[Given information Boundary: Start]

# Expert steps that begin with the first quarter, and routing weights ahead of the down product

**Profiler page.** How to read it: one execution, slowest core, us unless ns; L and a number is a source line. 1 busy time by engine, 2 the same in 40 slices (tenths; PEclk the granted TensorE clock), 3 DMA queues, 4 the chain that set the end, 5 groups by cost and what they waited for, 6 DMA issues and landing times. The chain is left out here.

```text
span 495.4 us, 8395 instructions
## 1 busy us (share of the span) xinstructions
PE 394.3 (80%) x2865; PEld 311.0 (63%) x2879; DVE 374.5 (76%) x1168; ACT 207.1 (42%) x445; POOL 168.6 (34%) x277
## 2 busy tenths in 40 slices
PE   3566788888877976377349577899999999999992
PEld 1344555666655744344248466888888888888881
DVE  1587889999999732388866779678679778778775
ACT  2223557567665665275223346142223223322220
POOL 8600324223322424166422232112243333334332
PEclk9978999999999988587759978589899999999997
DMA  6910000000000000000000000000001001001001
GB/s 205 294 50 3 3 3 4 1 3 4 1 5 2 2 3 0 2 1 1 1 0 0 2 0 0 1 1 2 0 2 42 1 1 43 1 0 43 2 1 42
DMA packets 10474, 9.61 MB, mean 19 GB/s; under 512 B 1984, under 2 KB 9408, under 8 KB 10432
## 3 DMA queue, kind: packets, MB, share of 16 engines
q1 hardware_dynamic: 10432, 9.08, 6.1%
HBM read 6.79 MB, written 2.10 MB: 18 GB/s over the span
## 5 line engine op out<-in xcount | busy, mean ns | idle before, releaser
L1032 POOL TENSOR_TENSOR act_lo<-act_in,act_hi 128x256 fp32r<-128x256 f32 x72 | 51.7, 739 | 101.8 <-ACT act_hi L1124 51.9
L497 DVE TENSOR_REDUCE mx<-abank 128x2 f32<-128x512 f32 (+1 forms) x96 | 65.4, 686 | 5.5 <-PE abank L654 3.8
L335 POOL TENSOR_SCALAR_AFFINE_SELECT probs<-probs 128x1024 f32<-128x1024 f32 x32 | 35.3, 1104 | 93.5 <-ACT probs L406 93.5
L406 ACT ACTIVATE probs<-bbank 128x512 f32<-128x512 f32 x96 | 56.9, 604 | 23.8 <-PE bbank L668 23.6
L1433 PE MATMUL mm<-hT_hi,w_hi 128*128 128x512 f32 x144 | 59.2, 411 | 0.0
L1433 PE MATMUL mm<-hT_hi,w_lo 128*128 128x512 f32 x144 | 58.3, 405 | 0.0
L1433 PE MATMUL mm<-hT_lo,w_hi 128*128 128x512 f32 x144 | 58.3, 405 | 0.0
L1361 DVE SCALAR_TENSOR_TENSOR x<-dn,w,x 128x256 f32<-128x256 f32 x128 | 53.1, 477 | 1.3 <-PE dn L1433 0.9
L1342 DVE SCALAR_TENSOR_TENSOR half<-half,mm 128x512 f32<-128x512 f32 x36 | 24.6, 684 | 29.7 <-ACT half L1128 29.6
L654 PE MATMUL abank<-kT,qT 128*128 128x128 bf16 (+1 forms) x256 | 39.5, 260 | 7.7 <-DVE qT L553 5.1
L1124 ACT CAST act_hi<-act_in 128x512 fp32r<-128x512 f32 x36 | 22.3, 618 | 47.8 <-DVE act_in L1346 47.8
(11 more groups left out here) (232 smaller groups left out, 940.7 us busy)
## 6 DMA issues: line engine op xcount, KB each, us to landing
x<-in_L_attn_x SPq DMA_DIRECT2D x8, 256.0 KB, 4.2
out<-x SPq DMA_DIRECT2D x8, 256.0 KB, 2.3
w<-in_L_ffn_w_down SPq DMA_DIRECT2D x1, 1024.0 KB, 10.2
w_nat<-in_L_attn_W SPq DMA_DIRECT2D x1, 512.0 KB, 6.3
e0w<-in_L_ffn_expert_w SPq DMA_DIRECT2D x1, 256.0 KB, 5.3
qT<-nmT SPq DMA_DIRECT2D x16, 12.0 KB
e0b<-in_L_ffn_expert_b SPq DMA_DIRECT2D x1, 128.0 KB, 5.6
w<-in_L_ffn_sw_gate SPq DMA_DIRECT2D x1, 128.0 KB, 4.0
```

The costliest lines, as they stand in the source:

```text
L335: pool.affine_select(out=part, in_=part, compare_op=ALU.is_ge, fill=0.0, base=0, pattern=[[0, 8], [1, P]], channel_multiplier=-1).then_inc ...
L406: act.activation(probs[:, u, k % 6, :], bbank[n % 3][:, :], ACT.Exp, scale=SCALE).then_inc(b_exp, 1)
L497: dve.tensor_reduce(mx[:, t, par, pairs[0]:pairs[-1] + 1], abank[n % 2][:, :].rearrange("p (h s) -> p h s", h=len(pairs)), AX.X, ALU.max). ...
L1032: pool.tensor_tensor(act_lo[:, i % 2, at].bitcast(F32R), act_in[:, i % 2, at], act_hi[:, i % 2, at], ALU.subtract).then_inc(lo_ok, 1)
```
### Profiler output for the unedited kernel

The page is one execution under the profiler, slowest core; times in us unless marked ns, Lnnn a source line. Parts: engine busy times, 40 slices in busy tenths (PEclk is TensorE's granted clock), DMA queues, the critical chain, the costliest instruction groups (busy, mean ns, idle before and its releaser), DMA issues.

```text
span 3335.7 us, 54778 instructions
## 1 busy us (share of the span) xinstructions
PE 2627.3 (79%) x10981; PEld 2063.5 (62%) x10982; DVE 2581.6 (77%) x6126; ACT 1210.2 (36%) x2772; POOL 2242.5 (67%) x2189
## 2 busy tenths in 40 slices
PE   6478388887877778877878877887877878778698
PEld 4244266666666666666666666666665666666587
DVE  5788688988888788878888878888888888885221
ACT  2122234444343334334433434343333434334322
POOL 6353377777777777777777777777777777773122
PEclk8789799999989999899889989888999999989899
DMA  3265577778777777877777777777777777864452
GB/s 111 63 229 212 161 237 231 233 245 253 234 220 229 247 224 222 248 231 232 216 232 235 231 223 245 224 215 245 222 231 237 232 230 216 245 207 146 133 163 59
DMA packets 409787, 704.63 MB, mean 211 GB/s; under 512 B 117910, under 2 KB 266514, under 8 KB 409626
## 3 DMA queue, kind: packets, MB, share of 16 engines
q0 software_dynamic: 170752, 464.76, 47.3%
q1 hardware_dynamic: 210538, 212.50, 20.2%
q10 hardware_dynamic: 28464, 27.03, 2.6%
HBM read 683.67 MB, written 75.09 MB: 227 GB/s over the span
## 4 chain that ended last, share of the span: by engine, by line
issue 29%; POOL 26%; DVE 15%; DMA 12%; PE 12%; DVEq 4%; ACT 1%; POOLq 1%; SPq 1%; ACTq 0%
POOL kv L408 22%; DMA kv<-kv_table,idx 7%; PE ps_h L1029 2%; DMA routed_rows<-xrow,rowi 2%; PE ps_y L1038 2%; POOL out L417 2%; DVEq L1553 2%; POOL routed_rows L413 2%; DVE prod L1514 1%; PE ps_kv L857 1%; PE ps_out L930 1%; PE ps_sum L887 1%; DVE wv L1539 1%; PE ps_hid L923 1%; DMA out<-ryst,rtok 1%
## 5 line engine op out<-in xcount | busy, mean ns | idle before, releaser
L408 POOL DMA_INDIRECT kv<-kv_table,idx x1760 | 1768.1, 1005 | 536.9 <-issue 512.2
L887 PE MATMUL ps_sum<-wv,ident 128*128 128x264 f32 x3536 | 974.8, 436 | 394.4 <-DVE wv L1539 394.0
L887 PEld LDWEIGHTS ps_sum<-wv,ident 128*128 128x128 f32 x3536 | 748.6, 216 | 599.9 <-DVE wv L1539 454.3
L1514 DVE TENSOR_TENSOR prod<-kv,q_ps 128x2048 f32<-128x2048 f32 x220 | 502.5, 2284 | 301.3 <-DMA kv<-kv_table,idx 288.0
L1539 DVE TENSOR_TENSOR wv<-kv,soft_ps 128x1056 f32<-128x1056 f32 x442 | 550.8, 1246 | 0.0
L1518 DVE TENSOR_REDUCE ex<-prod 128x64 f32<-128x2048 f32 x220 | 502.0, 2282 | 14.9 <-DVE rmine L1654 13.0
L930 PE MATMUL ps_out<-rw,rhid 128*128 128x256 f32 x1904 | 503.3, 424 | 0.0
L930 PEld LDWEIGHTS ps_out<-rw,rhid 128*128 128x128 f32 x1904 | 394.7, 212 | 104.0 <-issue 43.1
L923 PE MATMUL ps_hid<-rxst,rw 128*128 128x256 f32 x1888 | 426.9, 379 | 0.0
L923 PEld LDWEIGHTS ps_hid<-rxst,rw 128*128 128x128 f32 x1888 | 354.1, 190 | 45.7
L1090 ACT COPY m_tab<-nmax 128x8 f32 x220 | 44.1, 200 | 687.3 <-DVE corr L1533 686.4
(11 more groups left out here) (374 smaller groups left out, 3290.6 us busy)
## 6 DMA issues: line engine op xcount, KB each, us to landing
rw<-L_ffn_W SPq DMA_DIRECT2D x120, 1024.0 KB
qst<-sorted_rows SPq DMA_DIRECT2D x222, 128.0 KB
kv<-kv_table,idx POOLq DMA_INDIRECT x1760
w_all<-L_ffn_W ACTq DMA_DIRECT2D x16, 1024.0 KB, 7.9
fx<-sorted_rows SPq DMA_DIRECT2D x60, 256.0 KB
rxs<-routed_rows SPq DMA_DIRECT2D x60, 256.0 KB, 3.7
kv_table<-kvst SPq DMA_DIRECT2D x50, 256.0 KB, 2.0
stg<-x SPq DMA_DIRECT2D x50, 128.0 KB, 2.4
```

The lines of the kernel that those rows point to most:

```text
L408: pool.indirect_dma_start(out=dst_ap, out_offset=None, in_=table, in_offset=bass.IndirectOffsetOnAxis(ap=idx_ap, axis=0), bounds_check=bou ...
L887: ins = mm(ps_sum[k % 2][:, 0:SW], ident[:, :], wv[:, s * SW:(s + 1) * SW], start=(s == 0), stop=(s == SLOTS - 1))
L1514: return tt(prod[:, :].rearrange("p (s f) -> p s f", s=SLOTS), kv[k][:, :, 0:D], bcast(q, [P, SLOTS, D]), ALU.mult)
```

[Given information Boundary: End]

* **Task**
Please determine how many lines of the records above contain "forms", and state that number only.

* **Worked solution**
2